Им пришлось снова переехать в другое место. Так они путешествовали из одного населенного пункта в другой, и всюду Офелия объясняла, что ее сын никакого отношения к настоящему Ленину не имеет, и объясняла, каким был Ленин. Так продолжалось до революции. Теперь они спокойно живут в Тринидаде.
Выслушав эту поразительную историю, мы снова пошли в город, так как Трухильо считал, что еще не все показал нам. Мы бродили по Тринидаду, и хотя наш гид извинялся за то, что революция еще не успела изменить облик города, новое мы видели на каждом шагу. Новую табачную фабрику, но
вый швейный цех, новое строительство. И почти все, кого мы встречали в этом маленьком тихом городке, радостно приветствовали нашего гида или так же, как его друг, вышедший из магазина, кричали:
– Буэнос диас [Буэнос диас – добрый день (исп.).], Ленин! Как самочувствие?
– Я буду рад, если вы мне напишете, – сказал он нам на прощание. Адрес легко запомнить: Куба, Тринидад, городская библиотека. А фамилию можно и не писать, – улыбнулся он. – Меня все по имени знают.
1953 год
СЛОВО ОБ АВТОРЕ
"Всю войну Аркадий Сахнин был в действующей армии.
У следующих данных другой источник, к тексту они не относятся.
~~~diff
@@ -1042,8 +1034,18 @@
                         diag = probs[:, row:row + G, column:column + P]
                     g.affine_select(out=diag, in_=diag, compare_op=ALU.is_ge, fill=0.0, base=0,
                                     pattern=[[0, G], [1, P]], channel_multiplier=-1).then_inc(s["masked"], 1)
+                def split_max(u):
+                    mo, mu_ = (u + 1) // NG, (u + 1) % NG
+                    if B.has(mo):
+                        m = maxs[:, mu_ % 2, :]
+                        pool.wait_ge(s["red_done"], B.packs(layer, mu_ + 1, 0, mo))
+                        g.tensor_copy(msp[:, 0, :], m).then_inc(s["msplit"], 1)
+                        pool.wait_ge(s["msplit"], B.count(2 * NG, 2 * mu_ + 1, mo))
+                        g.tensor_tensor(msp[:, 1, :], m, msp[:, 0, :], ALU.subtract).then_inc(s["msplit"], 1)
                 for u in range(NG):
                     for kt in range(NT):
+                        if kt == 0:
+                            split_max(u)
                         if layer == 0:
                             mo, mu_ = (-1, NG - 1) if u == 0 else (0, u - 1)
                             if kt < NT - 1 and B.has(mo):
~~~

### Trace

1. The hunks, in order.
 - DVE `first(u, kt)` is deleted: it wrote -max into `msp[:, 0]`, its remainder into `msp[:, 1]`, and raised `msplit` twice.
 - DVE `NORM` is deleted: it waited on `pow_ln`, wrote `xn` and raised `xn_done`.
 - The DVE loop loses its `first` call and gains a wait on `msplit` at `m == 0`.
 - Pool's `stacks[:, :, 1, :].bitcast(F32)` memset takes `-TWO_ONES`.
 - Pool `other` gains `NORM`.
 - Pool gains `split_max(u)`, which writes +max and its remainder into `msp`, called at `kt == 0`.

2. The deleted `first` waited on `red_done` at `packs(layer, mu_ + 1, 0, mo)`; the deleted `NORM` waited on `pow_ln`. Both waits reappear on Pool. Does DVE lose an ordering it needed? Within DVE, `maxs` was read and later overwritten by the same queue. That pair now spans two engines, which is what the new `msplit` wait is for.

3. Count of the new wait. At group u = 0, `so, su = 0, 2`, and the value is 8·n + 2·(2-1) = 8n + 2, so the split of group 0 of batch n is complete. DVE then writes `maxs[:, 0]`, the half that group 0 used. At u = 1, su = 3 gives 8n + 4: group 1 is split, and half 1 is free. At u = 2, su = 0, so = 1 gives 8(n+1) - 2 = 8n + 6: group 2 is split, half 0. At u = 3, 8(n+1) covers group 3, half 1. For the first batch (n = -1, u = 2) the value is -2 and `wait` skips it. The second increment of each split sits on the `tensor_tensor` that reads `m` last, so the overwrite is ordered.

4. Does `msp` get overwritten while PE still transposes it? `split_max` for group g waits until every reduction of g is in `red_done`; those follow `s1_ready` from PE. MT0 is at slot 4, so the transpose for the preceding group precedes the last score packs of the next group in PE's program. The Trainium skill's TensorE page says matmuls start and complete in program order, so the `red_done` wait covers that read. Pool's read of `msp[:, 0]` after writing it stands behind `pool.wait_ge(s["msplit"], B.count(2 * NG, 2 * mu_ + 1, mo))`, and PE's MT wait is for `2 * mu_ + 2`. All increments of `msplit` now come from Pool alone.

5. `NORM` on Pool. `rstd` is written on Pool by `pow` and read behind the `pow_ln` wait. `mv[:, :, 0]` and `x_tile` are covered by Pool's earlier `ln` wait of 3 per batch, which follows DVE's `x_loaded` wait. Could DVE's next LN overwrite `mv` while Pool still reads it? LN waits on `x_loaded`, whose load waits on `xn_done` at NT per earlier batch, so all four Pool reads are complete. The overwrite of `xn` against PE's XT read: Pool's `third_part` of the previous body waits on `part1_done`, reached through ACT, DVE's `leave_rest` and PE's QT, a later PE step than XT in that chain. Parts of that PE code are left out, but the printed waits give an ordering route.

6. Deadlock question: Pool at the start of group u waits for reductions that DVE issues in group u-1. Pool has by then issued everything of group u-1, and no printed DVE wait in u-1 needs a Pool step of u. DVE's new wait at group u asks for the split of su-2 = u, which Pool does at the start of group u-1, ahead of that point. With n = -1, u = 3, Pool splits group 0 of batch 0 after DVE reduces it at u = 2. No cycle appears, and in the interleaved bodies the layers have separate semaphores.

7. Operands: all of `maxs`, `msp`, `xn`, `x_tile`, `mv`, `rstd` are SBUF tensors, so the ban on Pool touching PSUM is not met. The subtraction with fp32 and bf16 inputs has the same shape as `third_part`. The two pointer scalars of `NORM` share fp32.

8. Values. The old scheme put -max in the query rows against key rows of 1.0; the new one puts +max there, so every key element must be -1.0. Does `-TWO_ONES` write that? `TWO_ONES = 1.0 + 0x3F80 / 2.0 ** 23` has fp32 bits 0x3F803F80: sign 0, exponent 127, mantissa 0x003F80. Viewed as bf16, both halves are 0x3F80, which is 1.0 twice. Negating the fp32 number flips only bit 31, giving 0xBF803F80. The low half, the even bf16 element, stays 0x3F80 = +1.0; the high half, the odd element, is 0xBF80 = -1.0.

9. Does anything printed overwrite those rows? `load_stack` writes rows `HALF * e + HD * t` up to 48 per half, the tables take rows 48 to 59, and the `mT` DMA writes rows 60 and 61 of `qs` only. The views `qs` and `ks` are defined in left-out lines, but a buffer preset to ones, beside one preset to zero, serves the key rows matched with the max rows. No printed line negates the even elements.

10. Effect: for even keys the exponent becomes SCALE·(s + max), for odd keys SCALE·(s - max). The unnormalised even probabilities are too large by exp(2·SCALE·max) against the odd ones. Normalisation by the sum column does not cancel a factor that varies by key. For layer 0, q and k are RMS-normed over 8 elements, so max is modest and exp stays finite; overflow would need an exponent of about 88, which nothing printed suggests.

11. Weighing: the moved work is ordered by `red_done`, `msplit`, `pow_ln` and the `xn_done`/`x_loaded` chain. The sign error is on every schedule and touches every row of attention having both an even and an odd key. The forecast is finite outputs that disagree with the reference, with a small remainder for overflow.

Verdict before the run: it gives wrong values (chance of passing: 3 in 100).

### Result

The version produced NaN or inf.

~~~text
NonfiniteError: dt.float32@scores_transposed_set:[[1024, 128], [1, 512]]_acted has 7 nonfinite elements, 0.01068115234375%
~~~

Но и сменив военную форму на штатский костюм, он не покинул линии огня... О людях, которые и в мирные дни поступают, как воины, готовые взять на себя самое опасное во имя счастья других, рассказывает Аркадий Сахнин. "Глубина" – это не только название документальной новеллы, но и ответ на вопрос о том, как, какими средствами достигает автор сильного эмоционального воздействия на сердца читателей: глубоким проникновением в характеры людей, в истинный смысл человеческих отношений, своим умением увидеть даже в трагических событиях повод для повествования оптимистического, вооружающих людей верой в победу добра над злом".
Сергей МИХАЛКОВ.
"Сахнин, как правило, застает своих героев в ситуациях чрезвычайных... его всегда влечет на самое острие схваток переднего края жизни, туда, где ее обстоятельства заставляют и человека проявиться до самого дна и где реально противоборствующие в мире силы добра и зла сходятся в поединке на совершенно, как говорится, конкретной земной арене... Факт, факт, факт – и вроде бы никаких эмоций. Но всмотритесь внимательно, и вы увидите, с каким мастерством это сделано: скупость, даже протокольность изложения лишь подчеркивают драматизм события, а в самом лаконизме – большой эмоциональный заряд, который совсем не нуждается в "выявлении".